What you return should be the full listing, exactly as given.

STORED DATA:
********

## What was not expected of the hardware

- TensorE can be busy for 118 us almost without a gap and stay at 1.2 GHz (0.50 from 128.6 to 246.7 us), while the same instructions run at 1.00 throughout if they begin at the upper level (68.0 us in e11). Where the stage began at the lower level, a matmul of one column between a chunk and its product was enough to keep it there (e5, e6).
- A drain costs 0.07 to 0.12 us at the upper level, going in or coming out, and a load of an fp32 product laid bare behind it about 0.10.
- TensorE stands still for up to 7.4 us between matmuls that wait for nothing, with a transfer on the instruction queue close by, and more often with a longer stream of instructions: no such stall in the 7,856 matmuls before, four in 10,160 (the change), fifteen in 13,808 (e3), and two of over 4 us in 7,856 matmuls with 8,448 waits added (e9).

********

RESULT OF THE TASK:
## What was not expected of the hardware

- TensorE can be busy for 118 us almost without a gap and stay at 1.2 GHz (0.50 from 128.6 to 246.7 us), while the same instructions run at 1.00 throughout if they begin at the upper level (68.0 us in e11). Where the stage began at the lower level, a matmul of one column between a chunk and its product was enough to keep it there (e5, e6).
- A drain costs 0.07 to 0.12 us at the upper level, going in or coming out, and a load of an fp32 product laid bare behind it about 0.10.
- TensorE stands still for up to 7.4 us between matmuls that wait for nothing, with a transfer on the instruction queue close by, and more often with a longer stream of instructions: no such stall in the 7,856 matmuls before, four in 10,160 (the change), fifteen in 13,808 (e3), and two of over 4 us in 7,856 matmuls with 8,448 waits added (e9).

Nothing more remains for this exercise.